Understanding Feedback Loops in the Context of the AWS Well-Architected Framework

In essence, Feedback Loops serve as a means to measure and assess the achievement of outcomes against established baselines, enabling appropriate actions to be taken in response to the feedback received.

We introduce Feedback Loops, which comprise four steps:

Documentation: Create playbooks that specify the requirements the workload must meet. This step also reviews the workflows—manual or automated—that should be incorporated into workload management.
Information Gathering: Establish a system to collect relevant data. The documentation/playbooks specify what will be monitored and the types of metrics or logs needed.
Thresholds and Events: Set threshold values that trigger events and alerts. These events should initiate automatic or manual processes and be utilized for reporting purposes.
Response: This step involves documenting reactions in the playbooks. The outcomes of these actions are then used to refine the original documentation and playbooks, completing the Feedback Loop.
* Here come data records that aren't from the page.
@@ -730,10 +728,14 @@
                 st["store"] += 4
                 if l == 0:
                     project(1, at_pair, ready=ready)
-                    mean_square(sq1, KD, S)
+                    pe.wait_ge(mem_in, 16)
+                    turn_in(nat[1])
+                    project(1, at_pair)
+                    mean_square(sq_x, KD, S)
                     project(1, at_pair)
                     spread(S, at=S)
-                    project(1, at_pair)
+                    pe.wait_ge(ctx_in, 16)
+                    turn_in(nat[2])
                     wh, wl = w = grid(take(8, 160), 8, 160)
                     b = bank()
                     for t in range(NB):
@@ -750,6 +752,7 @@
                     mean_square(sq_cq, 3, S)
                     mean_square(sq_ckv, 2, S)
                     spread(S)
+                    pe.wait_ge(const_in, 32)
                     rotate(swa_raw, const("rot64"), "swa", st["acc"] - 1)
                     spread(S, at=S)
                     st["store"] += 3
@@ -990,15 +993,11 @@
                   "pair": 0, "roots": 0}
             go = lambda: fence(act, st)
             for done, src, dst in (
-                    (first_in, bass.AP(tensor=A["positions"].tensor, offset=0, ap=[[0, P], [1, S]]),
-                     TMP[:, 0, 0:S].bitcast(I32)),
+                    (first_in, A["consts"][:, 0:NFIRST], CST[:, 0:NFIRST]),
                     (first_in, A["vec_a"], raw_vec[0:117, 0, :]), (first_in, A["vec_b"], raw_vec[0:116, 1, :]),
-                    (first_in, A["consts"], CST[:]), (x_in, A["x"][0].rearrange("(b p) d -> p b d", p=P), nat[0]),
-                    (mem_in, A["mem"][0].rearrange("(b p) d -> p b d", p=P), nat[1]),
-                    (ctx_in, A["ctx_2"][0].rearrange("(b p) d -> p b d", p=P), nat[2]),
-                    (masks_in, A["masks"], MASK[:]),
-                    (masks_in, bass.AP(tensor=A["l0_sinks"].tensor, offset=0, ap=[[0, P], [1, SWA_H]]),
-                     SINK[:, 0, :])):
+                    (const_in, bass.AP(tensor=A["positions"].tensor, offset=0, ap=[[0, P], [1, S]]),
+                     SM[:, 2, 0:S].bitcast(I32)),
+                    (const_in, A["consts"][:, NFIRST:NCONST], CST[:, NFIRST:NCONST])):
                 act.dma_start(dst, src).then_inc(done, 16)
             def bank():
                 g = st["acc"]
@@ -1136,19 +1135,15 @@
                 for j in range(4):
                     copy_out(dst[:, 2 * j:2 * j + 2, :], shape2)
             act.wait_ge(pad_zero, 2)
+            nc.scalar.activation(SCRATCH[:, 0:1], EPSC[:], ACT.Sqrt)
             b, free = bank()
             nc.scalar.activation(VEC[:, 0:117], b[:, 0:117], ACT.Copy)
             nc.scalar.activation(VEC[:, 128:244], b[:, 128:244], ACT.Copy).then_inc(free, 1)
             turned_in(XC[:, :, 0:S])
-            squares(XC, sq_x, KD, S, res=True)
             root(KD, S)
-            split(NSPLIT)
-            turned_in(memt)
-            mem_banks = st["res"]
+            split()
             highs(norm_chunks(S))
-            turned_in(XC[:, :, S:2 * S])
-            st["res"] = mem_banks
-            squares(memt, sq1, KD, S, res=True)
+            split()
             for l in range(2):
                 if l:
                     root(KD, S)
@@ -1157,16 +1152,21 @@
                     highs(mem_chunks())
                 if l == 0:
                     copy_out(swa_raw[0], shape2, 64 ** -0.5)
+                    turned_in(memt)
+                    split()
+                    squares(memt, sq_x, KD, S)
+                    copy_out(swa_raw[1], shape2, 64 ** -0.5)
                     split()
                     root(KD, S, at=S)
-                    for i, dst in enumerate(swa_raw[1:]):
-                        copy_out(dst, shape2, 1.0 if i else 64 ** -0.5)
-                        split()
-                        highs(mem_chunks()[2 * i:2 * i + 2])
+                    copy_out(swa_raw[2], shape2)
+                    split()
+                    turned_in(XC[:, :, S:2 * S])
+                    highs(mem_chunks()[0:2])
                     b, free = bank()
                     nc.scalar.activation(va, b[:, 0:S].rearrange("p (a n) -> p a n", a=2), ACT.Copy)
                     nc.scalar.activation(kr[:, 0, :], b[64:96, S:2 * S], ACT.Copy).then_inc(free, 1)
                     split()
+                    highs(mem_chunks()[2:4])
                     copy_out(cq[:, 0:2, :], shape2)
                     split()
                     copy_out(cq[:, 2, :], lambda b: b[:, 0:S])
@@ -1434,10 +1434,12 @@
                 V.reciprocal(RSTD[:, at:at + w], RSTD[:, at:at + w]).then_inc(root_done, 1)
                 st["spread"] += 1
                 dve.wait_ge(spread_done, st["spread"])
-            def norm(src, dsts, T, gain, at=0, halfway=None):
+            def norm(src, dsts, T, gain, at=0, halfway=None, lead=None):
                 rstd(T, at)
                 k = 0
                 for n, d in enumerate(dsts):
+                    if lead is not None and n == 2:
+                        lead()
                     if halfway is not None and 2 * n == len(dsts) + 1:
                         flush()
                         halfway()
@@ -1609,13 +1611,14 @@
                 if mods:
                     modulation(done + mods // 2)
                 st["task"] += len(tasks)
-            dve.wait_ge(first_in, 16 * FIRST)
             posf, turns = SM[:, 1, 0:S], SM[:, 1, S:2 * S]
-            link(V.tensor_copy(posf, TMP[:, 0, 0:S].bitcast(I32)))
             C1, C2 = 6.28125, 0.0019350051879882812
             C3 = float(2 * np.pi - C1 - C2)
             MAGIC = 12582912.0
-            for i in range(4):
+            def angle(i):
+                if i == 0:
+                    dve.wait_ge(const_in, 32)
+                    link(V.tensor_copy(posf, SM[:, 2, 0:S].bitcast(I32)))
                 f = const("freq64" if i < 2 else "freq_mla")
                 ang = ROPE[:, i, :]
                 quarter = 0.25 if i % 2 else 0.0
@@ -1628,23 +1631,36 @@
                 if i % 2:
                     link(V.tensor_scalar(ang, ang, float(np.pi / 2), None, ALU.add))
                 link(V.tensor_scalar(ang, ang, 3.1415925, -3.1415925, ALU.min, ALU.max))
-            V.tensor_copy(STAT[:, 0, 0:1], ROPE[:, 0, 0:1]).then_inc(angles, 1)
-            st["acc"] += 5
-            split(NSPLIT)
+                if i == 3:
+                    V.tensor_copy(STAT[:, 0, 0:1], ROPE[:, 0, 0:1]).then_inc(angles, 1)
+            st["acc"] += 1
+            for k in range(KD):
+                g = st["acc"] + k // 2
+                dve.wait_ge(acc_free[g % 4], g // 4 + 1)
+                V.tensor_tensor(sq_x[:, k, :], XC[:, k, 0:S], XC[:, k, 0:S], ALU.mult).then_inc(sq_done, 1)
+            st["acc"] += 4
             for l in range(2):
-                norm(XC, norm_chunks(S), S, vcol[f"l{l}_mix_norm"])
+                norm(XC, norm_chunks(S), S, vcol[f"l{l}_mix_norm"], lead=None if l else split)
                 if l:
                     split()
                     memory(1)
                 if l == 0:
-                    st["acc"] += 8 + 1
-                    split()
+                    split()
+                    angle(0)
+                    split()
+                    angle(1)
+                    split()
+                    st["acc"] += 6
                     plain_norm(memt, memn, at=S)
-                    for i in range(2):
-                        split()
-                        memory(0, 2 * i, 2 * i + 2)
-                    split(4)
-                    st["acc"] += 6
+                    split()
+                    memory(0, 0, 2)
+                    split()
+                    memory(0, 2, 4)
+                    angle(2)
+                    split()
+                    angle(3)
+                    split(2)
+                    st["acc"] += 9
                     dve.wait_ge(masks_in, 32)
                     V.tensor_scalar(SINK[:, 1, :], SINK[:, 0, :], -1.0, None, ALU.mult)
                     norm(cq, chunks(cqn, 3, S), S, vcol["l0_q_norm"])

The Feedback Loop is rooted in analyzing failed procedures and infrastructure or code modifications.

Illustrating the Feedback Loop for the Performance Efficiency Pillar of the AWS Well-Architected Framework

The Performance Efficiency pillar emphasizes the effective and efficient use of compute resources as demand fluctuates and technologies advance. We will explore best practices in this area and correlate them with the steps of the Feedback Loop.

Selection

The initial inquiries for the Performance Efficiency pillar focus on the selection process for optimal architecture and solutions:

PERF 1: How do you select the best performing architecture?
PERF 2: How do you select your compute solution?
PERF 3: How do you select your storage solution?
PERF 4: How do you select your database solution?
PERF 5: How do you select your networking solution?

The AWS Well-Architected Framework highlights the significance of a data-driven selection process. AWS solutions architects, reference architectures, and the AWS Partner Network can assist during the information gathering stage. For your compute solution, it’s crucial to consider workload performance and cost, while also adapting to changing demands. When selecting storage and database solutions, access patterns and data storage choices are vital. The network interconnects all components and significantly impacts performance. Key factors such as bandwidth, jitter, latency, and throughput must be taken into account to meet system requirements.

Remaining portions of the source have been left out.